[Opening DATA TO EXAMINE section]
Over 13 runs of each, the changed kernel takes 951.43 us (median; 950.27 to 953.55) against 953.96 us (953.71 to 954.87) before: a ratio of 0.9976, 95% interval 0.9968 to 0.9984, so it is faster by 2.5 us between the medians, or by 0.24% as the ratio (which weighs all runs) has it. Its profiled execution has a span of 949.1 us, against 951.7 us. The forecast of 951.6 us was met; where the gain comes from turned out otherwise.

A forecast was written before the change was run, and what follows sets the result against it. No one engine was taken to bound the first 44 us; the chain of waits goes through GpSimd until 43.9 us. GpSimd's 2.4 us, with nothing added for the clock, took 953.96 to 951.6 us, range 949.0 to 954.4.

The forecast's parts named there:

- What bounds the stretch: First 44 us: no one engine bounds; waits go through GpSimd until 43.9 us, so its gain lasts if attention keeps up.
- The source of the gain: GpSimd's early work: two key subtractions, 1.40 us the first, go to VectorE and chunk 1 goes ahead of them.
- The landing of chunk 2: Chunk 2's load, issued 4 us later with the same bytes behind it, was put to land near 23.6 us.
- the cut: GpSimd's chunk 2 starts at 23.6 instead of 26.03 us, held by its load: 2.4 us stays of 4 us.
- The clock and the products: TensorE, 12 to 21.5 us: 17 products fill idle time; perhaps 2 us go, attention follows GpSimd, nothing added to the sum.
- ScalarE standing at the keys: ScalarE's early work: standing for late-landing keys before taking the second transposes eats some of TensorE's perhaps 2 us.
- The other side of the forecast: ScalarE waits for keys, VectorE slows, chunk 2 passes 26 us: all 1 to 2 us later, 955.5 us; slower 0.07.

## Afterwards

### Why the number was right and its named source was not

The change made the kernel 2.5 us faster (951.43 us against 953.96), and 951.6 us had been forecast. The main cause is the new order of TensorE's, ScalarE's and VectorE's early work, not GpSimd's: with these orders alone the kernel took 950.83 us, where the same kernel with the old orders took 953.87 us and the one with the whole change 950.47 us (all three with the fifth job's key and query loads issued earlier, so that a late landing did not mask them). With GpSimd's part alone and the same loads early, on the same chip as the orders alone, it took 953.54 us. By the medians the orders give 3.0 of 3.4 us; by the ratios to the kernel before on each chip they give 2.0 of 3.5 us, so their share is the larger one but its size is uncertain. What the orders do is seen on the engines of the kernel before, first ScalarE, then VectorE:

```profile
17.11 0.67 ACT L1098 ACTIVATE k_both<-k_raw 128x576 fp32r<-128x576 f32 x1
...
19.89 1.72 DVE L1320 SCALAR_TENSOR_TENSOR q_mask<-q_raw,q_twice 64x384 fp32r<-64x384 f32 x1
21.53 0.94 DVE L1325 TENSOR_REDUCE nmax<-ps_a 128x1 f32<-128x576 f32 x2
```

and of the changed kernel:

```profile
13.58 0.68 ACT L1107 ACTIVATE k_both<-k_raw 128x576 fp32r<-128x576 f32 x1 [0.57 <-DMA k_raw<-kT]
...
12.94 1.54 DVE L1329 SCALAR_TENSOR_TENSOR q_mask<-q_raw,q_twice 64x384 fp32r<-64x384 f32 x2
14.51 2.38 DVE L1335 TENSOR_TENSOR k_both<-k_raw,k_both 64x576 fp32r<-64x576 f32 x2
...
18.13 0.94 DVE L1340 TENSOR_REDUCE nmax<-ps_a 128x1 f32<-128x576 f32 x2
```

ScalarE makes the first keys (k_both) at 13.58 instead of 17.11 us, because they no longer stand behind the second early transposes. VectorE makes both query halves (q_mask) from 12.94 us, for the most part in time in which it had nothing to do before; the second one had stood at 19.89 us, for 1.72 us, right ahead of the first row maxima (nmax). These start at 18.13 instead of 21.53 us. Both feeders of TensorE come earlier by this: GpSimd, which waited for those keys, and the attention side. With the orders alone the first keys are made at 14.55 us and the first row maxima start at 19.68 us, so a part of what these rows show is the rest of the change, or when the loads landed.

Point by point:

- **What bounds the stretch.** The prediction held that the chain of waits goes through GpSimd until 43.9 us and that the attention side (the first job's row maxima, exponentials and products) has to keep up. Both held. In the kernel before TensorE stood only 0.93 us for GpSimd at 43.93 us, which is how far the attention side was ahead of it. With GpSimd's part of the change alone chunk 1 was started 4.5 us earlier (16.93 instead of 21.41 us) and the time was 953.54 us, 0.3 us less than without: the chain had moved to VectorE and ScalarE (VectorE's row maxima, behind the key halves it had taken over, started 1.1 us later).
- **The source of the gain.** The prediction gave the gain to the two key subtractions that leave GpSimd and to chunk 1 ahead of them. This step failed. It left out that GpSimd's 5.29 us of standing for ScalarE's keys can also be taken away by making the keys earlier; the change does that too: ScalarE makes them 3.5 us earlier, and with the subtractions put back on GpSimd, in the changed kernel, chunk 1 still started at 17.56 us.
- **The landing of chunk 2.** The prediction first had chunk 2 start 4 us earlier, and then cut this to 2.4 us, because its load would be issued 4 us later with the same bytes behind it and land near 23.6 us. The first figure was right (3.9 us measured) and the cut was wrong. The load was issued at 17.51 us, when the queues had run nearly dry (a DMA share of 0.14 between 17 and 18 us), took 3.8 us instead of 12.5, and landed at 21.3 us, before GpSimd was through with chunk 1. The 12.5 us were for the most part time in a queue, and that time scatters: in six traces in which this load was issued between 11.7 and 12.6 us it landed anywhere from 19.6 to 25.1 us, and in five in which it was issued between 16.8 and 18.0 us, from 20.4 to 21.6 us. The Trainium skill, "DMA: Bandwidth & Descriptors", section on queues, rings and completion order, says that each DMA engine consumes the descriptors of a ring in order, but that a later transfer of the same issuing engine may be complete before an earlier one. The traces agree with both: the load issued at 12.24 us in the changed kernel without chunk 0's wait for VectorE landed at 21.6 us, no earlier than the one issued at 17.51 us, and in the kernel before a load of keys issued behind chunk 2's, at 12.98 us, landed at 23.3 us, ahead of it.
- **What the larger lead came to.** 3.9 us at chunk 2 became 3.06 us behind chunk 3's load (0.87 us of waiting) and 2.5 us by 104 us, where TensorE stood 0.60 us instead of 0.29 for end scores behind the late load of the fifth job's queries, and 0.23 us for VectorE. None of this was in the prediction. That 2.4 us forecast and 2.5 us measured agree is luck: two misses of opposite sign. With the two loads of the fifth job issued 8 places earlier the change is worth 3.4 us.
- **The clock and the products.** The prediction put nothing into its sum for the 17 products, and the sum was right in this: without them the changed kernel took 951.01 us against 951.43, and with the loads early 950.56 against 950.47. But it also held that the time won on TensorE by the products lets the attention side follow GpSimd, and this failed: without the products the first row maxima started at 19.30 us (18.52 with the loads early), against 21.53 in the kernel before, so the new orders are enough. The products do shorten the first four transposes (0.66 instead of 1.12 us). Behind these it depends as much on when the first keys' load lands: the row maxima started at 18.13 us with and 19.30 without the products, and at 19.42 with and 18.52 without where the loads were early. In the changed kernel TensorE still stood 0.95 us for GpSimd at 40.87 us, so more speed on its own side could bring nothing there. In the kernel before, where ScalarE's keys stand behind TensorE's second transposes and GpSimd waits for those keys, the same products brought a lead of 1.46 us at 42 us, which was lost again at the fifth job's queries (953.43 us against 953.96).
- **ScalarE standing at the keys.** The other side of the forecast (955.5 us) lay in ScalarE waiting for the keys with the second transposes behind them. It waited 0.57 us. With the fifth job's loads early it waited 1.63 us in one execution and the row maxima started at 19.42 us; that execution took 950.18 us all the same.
[Closing DATA TO EXAMINE section]
- TASK STATEMENT:
Count how many lines in the records hold the string "ACTIVATE"; reply with the number alone.

- OUTPUT FOR THIS EXERCISE:
2